## Provided data
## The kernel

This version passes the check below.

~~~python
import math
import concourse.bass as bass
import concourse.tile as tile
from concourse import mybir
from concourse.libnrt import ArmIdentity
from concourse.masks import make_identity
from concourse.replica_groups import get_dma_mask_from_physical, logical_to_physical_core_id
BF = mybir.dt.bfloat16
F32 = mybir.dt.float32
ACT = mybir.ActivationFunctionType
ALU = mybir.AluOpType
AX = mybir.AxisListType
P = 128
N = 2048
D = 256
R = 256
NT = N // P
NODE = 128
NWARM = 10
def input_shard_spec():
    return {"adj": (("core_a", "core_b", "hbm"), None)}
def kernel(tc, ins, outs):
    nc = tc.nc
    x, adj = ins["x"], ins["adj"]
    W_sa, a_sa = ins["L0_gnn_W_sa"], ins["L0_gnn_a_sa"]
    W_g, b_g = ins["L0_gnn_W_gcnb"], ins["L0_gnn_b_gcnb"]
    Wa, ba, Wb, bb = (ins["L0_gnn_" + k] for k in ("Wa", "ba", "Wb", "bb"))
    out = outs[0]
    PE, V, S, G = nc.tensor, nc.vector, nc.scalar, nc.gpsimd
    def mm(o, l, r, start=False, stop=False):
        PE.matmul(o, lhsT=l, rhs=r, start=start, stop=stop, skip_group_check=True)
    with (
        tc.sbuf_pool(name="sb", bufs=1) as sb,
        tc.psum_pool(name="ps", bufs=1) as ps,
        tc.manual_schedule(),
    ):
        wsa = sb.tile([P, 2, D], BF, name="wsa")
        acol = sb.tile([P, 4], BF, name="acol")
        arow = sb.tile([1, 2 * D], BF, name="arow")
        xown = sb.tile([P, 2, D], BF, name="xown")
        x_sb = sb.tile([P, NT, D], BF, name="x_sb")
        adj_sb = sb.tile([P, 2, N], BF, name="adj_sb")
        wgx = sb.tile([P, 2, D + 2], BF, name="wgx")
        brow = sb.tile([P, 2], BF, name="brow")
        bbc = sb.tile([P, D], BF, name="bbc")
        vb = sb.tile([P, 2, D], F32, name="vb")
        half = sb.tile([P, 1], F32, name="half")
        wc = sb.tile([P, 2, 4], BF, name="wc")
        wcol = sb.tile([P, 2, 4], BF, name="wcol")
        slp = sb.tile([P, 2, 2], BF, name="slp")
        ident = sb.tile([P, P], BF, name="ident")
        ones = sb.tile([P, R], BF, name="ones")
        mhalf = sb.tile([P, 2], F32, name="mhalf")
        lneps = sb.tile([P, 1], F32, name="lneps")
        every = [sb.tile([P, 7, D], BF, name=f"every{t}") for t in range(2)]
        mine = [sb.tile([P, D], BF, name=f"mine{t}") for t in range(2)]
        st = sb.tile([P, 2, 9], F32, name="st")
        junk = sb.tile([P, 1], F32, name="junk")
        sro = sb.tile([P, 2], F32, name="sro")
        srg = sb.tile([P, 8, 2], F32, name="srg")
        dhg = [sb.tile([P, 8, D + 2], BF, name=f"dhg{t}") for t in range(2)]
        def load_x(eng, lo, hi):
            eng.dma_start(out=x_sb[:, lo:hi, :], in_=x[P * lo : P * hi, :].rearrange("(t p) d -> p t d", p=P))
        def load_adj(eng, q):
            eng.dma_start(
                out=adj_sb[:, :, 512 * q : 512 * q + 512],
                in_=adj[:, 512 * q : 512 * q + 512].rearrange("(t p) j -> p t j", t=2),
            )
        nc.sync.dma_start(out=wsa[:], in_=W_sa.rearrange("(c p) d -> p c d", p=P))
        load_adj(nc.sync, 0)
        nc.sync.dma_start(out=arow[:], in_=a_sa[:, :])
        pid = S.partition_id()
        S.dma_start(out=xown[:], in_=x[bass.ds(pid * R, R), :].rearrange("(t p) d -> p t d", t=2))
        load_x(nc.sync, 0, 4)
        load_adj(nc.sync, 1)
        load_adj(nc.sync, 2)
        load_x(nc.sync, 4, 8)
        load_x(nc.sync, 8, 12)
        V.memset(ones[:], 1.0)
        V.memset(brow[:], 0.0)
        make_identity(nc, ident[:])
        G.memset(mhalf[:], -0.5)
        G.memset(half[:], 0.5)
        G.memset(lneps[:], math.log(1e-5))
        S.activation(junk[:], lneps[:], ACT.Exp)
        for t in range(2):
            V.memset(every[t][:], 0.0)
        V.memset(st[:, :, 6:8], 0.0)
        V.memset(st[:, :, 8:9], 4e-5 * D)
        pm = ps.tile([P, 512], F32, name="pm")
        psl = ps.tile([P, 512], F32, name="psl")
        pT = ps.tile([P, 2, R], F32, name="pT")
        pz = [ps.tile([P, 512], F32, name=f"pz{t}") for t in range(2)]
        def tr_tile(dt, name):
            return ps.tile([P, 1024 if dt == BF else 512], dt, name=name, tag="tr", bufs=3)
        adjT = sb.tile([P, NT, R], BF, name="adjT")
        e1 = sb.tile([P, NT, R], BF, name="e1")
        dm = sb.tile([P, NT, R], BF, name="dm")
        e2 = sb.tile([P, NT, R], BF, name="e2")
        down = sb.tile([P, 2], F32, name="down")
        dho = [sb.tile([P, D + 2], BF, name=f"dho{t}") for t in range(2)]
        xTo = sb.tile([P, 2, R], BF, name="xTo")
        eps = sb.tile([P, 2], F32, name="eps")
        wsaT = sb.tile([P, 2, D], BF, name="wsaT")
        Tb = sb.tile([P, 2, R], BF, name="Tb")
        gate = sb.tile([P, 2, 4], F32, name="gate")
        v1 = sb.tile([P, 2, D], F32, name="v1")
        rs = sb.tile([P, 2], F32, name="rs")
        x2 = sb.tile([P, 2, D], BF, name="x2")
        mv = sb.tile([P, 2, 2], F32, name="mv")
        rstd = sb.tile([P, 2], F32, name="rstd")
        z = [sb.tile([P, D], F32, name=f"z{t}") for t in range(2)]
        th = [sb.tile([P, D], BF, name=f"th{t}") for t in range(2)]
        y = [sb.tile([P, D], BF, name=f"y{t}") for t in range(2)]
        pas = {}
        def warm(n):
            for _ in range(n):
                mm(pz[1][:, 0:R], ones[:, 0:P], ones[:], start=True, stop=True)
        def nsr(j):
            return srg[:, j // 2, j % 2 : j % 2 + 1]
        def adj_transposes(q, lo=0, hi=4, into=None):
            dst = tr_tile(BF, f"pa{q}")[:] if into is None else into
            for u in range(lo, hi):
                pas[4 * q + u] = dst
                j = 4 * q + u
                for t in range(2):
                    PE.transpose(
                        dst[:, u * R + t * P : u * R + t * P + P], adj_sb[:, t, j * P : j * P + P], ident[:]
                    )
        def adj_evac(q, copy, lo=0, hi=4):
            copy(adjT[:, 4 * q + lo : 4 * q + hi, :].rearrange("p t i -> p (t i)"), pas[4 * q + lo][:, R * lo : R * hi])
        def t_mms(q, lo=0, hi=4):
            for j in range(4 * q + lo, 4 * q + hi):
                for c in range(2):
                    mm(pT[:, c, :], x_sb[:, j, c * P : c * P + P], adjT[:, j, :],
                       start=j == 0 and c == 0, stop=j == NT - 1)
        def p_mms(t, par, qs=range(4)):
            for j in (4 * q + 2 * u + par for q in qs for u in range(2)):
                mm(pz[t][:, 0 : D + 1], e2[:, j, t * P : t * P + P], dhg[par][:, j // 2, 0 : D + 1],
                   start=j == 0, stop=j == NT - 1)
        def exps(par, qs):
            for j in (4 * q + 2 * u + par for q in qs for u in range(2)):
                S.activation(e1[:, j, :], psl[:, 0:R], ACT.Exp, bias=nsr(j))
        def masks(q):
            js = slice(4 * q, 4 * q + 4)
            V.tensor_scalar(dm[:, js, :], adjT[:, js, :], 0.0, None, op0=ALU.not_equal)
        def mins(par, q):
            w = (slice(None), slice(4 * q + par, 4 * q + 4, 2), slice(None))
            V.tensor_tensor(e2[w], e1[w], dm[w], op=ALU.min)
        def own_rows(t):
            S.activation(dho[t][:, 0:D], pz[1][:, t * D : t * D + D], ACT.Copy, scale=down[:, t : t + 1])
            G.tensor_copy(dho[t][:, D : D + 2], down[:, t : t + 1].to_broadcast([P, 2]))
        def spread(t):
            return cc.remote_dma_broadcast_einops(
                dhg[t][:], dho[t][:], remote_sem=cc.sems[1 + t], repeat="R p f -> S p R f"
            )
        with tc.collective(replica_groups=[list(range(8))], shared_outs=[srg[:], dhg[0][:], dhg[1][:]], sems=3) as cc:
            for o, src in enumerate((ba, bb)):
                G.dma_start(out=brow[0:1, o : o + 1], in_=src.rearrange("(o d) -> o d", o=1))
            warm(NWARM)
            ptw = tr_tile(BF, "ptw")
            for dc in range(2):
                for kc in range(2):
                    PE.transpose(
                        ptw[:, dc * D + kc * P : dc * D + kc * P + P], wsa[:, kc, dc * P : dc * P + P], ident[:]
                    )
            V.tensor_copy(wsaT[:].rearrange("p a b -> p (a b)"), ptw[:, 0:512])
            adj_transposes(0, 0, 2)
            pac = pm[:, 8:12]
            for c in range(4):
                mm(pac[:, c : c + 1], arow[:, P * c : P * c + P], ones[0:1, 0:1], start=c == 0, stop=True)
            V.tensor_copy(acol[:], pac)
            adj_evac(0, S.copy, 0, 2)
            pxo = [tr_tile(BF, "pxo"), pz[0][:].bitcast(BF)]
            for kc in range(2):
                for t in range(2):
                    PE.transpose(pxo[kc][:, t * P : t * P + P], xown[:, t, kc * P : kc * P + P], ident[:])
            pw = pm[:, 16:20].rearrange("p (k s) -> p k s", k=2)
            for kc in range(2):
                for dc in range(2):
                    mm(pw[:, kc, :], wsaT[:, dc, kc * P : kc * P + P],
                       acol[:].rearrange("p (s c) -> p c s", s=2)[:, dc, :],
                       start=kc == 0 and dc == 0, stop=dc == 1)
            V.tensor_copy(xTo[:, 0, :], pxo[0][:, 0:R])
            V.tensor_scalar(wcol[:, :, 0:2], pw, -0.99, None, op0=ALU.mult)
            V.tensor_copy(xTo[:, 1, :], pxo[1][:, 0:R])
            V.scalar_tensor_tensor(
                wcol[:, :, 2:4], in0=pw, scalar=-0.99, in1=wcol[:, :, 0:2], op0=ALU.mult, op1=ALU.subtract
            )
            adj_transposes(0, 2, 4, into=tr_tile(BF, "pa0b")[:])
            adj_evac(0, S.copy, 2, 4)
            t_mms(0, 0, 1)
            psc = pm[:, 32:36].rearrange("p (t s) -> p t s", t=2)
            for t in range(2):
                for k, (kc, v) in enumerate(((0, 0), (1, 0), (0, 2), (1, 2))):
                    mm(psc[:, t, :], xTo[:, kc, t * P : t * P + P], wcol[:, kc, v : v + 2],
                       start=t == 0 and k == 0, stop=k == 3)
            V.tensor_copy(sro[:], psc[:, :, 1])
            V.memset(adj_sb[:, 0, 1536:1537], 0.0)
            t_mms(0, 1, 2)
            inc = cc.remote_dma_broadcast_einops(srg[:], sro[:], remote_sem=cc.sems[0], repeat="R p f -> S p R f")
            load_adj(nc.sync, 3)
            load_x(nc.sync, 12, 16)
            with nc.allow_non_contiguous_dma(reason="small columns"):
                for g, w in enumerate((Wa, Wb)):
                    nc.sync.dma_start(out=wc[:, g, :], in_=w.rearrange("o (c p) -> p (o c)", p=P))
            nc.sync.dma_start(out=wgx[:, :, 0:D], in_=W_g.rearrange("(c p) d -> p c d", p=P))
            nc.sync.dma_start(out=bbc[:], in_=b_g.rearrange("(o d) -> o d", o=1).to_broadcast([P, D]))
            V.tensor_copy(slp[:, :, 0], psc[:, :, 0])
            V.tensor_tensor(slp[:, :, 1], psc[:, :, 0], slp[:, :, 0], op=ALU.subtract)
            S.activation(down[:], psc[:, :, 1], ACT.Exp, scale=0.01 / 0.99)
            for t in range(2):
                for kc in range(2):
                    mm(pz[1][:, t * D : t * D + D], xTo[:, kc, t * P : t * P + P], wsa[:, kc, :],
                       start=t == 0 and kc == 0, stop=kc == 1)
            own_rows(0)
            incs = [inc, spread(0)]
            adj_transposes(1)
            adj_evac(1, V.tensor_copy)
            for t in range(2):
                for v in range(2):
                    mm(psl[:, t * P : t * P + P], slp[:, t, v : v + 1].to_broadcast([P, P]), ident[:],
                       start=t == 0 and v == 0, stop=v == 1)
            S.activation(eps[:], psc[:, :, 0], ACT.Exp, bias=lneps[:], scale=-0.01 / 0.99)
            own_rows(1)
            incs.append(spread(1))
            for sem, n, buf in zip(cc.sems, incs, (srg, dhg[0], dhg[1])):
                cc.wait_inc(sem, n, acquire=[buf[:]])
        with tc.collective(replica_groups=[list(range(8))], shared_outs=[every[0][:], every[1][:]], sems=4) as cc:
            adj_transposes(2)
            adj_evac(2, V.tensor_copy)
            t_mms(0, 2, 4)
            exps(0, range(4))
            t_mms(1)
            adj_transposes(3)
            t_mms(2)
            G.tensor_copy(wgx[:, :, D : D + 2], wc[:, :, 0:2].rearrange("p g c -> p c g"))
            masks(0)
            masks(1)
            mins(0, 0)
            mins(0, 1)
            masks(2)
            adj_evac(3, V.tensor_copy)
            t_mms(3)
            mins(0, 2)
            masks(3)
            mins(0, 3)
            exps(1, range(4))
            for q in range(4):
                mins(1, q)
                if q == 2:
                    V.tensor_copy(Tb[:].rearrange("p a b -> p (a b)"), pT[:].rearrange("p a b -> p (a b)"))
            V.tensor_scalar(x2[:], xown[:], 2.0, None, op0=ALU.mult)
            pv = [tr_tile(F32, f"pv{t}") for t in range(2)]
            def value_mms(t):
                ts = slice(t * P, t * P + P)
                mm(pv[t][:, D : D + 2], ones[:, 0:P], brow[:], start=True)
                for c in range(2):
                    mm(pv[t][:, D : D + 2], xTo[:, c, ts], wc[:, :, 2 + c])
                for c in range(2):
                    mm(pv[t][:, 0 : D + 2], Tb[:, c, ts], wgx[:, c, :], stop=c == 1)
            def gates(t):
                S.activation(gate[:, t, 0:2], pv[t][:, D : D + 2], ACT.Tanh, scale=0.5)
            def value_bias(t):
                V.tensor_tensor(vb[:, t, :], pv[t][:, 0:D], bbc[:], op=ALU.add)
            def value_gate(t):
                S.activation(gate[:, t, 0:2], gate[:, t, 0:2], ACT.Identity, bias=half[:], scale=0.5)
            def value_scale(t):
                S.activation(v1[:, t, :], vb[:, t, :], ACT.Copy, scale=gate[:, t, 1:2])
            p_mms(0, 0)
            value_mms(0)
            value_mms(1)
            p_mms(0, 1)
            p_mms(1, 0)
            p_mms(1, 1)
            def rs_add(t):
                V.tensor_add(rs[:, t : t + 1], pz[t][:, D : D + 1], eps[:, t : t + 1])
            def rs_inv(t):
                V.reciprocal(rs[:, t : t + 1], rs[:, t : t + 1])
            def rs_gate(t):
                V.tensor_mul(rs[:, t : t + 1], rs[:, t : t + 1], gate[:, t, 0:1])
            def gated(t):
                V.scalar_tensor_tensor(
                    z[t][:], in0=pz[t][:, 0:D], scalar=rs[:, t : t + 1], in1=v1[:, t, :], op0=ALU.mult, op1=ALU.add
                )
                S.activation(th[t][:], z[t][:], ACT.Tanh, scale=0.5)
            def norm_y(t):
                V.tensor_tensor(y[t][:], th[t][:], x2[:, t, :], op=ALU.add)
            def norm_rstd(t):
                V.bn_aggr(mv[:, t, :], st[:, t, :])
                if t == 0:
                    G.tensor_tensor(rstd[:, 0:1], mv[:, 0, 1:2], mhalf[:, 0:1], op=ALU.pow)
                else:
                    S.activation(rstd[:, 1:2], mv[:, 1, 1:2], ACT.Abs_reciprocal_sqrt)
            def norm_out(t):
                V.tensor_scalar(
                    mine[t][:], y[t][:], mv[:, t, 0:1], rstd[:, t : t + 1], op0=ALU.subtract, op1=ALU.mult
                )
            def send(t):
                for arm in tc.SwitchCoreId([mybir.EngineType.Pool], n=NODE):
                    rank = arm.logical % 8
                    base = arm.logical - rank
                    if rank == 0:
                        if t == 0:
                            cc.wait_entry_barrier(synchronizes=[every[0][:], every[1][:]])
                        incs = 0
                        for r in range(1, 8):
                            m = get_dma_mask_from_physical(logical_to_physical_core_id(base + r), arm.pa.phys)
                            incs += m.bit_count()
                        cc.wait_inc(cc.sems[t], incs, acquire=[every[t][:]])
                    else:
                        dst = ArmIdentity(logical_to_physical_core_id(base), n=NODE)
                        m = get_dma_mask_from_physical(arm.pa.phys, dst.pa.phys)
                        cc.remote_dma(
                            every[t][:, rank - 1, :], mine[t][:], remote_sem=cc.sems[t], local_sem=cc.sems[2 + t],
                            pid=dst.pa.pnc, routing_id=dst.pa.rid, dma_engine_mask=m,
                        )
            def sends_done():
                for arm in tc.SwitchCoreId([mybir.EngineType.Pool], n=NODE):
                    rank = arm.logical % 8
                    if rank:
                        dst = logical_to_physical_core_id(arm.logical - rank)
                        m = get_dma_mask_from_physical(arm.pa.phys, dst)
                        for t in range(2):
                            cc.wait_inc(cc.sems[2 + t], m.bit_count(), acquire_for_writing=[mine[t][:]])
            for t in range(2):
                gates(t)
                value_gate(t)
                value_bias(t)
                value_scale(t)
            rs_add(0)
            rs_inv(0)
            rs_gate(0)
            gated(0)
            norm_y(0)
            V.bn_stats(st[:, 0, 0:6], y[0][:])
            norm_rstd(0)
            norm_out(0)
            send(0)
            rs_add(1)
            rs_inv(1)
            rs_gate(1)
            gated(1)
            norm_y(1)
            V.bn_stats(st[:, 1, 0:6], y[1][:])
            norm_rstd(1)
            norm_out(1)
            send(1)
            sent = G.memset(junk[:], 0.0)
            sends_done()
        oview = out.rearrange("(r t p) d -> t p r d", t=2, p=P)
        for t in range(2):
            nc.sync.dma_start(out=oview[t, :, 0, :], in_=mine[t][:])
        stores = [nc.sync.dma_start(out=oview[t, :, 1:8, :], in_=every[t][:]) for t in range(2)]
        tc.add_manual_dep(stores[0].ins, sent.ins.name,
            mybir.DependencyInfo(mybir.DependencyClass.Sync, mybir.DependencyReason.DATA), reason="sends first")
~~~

## Task item
Within the entries above, report how many lines include "down", and keep the answer to the number.

## Written response
4